The Hambukushu, Dceriku, and Wayeyi are all Bantus who have traditionally engaged in mixed economies of millet/sorghum agriculture; fishing, hunting, and the collection of wild plant foods; and pastoralism.
The Bugakhwe and ||anikwhe are Bushmen who have traditionally practiced fishing, hunting, and the collection of wild plant foods; Bugakhwe utilized both forest and riverine resources while the ||anikhwe mostly focused on riverine resources.
The Hambukushu, Dceriku, and Bugakhwe are present along the Okavango River in Angola and in the Caprivi Strip of Namibia, and there are small numbers of Hambukushu and Bugakhwe in Zambia as well. Within the Okavango Delta, over the past 150 years or so Hambukushu, Dceriku, and Bugakhwe have inhabited the Panhandle and the Magwegqana in the northeastern Delta.
||anikhwe have inhabited the Panhandle and the area along the Boro River through the Delta, as well as the area along the Boteti River. The Wayeyi have inhabited the area around Seronga as well as the southern Delta around Maun, and a few Wayeyi live in their putative ancestral home in the Caprivi Strip. Within the past 20 years many people from all over the Okavango have migrated to Maun, and in the late 1960's and early 1970's over 4,000 Hambukushu refugees from Angola were settled in the area around Etsha in the western Panhandle.

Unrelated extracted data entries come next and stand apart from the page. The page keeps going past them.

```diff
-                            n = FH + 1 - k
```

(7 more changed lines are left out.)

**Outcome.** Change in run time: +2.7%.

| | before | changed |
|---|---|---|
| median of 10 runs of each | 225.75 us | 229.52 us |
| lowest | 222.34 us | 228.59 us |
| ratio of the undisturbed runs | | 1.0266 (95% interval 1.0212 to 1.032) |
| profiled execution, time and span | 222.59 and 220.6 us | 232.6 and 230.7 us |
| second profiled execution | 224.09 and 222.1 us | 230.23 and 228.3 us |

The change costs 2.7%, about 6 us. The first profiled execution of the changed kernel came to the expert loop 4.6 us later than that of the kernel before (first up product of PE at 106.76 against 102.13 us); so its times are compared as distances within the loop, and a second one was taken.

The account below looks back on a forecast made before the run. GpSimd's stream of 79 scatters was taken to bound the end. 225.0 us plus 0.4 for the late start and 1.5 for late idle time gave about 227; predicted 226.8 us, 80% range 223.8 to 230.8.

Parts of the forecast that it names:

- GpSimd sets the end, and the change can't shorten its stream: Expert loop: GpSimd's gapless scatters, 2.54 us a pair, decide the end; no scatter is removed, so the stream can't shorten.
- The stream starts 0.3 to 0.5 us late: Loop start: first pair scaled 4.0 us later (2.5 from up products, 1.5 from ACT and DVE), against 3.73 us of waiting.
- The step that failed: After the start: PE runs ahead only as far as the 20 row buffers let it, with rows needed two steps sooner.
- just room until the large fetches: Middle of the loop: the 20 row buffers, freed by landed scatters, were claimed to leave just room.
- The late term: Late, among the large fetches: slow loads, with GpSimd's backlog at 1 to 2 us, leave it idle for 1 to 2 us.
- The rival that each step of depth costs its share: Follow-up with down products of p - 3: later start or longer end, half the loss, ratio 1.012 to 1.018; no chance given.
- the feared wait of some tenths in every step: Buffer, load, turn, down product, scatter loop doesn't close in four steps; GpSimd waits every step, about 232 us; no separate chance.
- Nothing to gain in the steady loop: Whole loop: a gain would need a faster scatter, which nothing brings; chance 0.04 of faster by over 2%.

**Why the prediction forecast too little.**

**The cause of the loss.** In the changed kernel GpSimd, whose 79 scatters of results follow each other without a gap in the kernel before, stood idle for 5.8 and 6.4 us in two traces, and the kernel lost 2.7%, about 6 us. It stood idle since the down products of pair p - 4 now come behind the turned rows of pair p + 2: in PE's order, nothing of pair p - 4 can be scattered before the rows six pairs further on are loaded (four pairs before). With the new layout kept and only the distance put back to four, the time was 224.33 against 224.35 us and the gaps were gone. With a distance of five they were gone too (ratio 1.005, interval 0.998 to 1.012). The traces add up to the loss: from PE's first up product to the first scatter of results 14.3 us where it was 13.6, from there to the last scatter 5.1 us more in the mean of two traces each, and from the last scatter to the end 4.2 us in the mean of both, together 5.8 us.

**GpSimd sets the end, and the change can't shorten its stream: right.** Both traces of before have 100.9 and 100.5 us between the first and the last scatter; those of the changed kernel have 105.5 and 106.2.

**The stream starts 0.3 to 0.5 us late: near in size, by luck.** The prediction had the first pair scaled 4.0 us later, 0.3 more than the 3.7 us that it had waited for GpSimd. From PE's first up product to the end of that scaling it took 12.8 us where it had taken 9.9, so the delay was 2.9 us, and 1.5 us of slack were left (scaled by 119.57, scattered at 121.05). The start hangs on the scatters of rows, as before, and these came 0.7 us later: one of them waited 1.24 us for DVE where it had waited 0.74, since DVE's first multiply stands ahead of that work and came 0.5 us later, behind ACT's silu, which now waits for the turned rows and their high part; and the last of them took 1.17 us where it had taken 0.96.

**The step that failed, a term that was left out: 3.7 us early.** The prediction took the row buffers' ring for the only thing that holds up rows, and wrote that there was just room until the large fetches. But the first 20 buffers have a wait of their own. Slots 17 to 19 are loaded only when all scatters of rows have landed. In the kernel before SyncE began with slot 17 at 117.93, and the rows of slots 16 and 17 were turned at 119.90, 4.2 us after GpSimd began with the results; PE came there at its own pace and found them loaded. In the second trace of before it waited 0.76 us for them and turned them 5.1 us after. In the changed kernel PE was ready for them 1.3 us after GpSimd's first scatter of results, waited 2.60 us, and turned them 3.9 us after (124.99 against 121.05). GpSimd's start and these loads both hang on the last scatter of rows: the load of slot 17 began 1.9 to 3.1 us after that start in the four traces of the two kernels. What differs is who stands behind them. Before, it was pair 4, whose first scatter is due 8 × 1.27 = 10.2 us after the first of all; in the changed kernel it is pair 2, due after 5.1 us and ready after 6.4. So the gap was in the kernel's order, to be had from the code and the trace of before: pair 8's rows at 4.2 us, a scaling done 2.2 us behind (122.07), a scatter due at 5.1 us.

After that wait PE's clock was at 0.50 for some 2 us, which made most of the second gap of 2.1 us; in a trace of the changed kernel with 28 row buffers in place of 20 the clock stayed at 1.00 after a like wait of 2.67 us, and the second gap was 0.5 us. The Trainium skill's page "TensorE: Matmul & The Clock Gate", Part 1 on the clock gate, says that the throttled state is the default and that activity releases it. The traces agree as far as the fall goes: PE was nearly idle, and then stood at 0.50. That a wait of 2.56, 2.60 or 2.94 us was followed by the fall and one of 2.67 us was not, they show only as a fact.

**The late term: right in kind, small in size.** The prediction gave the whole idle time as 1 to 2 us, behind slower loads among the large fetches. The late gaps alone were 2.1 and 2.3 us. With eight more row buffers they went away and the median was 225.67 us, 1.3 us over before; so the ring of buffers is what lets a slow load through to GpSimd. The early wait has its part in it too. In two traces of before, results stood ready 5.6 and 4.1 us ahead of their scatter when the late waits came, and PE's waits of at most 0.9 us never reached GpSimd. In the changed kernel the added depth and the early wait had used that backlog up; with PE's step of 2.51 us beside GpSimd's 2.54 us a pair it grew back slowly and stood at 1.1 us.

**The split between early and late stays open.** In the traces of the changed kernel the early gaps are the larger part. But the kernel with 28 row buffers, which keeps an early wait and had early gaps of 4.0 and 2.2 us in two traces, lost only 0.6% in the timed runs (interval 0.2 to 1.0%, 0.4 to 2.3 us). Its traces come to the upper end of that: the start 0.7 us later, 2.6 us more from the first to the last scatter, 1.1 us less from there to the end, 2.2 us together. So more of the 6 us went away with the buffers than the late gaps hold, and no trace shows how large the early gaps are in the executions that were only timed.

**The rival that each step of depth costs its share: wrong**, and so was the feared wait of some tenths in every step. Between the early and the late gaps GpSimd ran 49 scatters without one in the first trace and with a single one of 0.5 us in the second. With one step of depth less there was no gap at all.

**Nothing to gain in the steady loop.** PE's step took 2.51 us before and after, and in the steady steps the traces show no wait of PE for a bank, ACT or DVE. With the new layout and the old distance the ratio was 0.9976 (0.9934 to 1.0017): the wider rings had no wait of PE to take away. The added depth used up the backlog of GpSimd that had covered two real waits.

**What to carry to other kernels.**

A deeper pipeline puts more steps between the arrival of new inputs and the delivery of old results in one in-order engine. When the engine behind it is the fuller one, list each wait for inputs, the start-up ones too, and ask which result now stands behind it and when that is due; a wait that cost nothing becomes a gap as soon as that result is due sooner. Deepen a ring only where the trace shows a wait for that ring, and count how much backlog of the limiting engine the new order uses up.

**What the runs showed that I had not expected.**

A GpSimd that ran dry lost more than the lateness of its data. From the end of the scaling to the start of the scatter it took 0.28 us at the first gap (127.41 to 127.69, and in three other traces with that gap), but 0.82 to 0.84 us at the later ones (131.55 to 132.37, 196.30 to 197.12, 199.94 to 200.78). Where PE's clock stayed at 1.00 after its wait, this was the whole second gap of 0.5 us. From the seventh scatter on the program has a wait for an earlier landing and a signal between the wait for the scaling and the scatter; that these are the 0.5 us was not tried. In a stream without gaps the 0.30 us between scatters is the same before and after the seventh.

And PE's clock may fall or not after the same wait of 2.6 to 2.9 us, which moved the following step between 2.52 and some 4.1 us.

The Okavango Delta has been under the political control of the Batawana (a Tswana sub-tribe) for several hundred years. Most Batawana, however, have traditionally lived on the edges of the Delta. Small numbers of people from other ethnic groups such as Ovaherero and Ovambanderu now live in parts of the Okavango Delta, but since the majority of the members of those groups live elsewhere and the habitation is recent they are not considered as part of the Okavango Delta peoples.